Let's meet on the stairs

Students : Papakostas Ioannis, Rontsis Kiriakos
Supervisor: Vergopoulos Stavros
Aristotle University of Thessaloniki
Presentation date : February 2015

Our design thesis could be described as an architectural experimentation around the school building. By conducting experiments around magnetic fields and analyzing them we aim to create spatial tools and therefore dynamic systems, which lead us eventually to our final building proposal.

The idea for our thesis entitled ''school as a meeting field'' arose through our questioning around the school building and our need for a more extensive involvement with it. We noticed that school design follows the standards of institutional buildings, ignoring the special characteristics of children. To better understand how children perceive the school space, we visited schools, in town and in village and subjected the children to small tests. Originally we asked them to try and draw their school and their class and then imagine the ideal school for them. From their plans we tried to draw some conclusions. The most important of these was that they chose to design based on the route they take from the entrance of the school till their classroom, while giving emphasis on the stairs and in the hallways. There was also a large difference in the detail given to their classroom in relation to rooms that are not used frequently by them.

Starting from the fact that the child uniquely perceives his / her natural or built surrounding space, we aspire to create a school that may trigger his / her imagination and thoughts creatively. To achieve this, we think the school as a continuous environment in which different regions or situations coexist. These areas will act as poles magnetizing children's interest and motivating them to move there.
As a first step to realize our case, we chose to examine how magnetic fields work, through which we would extract our design principles. Initially we experimented with magnets and burrs. All the experiments are recorded through photos and videos. Besides filings we also used oil and honey in a try to slow down the motion, which helped us to understand the flows and fields being created and led us to the decision experiment with the magnetic fluid named ferrofuid. In neat at first and mixed with paint later.

The next step was to try to exhaust conclusions of the movement of the liquid towards the magnets and the flows and forms created around them. We conduct the experiments with clear purposes every time, we change the parameters in order to match our needs and then we compare the results graphically. At first stage, where we used neat magnetic fluid, the parameters that change are the number and the strength of the magnets. The conclusions drawn from this stage are the intensity of the field generated around the magnets, their maximum and minimum dimensions and the time in which were created. A particularly interesting feature is that the magnets act in pairs when they are close. By recording the same experiments from closer and focusing on the core of the magnetic field we observed that the particles initially are moving towards the core of one of the magnets first, before they move to the field of the other later.

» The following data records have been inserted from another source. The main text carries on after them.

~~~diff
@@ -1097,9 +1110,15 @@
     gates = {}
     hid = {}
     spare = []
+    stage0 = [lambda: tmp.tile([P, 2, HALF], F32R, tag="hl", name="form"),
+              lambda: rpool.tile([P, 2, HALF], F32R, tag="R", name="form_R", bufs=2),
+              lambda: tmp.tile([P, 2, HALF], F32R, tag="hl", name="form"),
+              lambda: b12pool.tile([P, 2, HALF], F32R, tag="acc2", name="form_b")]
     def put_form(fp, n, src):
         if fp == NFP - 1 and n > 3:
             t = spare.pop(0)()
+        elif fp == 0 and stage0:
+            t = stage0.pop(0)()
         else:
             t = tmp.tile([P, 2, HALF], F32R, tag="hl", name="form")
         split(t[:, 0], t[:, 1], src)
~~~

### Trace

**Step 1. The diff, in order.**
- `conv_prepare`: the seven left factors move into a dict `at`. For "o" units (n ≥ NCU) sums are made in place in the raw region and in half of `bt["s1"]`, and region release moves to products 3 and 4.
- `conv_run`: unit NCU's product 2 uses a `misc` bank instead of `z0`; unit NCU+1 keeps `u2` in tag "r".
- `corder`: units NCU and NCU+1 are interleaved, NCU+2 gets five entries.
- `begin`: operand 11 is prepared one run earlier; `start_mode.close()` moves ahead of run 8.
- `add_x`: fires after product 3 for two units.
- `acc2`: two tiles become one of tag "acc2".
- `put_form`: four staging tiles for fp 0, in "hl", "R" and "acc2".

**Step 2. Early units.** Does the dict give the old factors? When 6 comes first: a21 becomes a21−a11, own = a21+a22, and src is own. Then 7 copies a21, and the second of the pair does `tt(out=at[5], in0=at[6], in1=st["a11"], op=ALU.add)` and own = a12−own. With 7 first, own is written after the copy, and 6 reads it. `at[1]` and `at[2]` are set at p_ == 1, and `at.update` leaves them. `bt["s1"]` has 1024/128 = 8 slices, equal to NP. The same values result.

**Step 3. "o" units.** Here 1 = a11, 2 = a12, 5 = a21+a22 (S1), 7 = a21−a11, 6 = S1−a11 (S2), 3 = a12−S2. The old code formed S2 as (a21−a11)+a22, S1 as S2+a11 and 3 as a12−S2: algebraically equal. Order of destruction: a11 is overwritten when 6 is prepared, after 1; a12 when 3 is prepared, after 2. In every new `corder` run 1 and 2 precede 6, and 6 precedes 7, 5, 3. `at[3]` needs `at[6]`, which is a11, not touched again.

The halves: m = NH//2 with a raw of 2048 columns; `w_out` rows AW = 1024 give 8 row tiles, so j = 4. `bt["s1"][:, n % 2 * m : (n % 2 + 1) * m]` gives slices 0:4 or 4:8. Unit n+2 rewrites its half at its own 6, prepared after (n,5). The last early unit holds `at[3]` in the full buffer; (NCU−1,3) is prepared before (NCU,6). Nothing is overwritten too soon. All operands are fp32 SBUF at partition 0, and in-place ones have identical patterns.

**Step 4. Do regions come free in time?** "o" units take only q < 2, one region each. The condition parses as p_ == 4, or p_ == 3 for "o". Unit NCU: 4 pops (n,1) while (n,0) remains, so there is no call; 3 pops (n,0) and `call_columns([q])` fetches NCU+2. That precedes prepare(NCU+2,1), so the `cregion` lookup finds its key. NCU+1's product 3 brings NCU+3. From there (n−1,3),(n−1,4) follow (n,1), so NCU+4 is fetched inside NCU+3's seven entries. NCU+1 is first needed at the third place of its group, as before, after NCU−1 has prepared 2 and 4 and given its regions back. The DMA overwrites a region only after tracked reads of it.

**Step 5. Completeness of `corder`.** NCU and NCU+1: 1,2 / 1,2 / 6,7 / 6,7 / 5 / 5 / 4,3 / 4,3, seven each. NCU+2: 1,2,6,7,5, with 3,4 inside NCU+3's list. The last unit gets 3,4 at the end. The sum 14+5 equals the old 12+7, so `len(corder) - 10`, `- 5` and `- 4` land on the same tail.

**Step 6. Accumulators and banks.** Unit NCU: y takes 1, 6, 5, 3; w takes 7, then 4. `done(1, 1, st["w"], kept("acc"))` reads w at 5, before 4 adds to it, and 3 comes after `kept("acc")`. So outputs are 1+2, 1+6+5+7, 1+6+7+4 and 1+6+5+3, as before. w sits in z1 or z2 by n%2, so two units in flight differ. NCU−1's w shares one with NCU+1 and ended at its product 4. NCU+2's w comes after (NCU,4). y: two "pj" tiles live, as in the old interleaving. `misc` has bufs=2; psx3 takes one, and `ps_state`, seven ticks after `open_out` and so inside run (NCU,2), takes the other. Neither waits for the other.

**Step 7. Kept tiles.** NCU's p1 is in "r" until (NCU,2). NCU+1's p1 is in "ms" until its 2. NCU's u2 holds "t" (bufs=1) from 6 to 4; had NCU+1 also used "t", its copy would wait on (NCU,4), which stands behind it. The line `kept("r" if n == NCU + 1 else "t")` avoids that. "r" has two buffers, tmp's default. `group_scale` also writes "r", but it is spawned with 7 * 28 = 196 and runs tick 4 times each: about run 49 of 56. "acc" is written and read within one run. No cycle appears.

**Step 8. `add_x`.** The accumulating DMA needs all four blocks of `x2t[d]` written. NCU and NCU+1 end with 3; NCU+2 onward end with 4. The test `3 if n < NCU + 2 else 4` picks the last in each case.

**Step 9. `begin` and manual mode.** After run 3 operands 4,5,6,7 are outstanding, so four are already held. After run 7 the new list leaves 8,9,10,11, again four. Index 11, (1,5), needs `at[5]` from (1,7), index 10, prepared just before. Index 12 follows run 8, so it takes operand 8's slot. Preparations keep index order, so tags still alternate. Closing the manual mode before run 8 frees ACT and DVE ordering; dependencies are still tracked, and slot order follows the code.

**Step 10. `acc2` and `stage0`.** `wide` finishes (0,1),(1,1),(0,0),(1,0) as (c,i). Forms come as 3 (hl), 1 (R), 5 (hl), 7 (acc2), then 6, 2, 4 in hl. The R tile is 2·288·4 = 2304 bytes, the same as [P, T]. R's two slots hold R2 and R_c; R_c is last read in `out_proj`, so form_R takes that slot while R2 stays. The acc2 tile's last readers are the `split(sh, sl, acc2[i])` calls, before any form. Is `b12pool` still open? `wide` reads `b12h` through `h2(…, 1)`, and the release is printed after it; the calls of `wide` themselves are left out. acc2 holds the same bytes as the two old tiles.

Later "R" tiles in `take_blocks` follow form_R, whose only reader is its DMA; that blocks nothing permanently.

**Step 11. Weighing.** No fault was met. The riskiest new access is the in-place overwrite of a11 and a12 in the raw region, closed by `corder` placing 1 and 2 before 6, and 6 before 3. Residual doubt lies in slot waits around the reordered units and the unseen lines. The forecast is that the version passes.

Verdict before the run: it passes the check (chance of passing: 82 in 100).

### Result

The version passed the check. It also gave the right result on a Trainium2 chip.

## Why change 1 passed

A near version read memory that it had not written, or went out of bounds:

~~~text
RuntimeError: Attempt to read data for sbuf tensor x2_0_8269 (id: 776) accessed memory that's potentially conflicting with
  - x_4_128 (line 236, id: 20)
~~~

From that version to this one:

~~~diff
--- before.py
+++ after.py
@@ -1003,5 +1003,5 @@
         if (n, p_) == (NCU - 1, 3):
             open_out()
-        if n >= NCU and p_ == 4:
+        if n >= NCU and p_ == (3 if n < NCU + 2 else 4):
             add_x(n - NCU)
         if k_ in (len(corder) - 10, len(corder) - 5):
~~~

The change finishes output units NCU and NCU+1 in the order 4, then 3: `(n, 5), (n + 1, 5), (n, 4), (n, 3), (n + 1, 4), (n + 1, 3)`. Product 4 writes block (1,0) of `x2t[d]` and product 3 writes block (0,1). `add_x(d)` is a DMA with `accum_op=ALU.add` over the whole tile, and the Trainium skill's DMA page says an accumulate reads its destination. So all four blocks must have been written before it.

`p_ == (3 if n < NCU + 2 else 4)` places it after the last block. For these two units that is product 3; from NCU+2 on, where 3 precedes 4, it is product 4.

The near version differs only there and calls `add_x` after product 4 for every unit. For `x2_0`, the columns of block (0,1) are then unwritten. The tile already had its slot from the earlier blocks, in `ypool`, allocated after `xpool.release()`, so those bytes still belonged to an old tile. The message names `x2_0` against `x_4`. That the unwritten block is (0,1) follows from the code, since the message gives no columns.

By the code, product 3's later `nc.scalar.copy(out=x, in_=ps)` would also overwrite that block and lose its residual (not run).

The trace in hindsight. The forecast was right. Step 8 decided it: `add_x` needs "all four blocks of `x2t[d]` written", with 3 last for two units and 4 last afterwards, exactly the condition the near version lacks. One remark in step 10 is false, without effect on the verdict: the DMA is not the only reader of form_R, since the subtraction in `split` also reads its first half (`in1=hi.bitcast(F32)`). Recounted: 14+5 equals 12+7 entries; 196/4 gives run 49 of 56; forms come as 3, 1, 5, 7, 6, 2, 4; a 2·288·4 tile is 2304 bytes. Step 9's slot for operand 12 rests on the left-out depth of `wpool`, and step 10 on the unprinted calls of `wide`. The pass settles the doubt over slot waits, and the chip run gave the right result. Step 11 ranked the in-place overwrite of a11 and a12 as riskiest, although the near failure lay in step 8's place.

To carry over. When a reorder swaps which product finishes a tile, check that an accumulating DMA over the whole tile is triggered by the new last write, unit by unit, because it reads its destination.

Having acquired all the information we want from the experiments, we try to reproduce the in a digital way this tome in order to find connections with architectural concepts. We define, this way, the spatial tools that will lead us to create the dynamic system. The first connection is dealing with the definition of the routes around which the space will be formed. The magnets attract, gather and direct the particles creating centers and levels. The second connection concerns the spatial qualities encountered through these routes. In a school there must be sub-regions with different character that will offer a variety of possibilities. This will be accomplished with the production of a deformer, which depending on its properties will determine the amount of the course's deviation. Thus we create open spaces that seek interaction and areas for those who want introversion and isolation.

The next step was to create the dynamic system. We set as our goal to eliminate strong limits between the school and the public space around it. This desire connection determined the initial position of the moving particles during the final system's simulation. The route of the particles as we already mentioned is the one that eventually creates the space. Another new element taking part in our simulation is the educational system with the form of bubbles. Each of these bubbles refers to set of courses that can coexist at the same place as they require the same level of isolation. The final simulation of our system results to be the school building that we propose. In fact, the building consists of three levels. Between these levels the educational spaces are formed. Through these routes and the multiplicity of uses within the same space we try to express the feeling of a school environment that emerged as a product of experimentation procedures.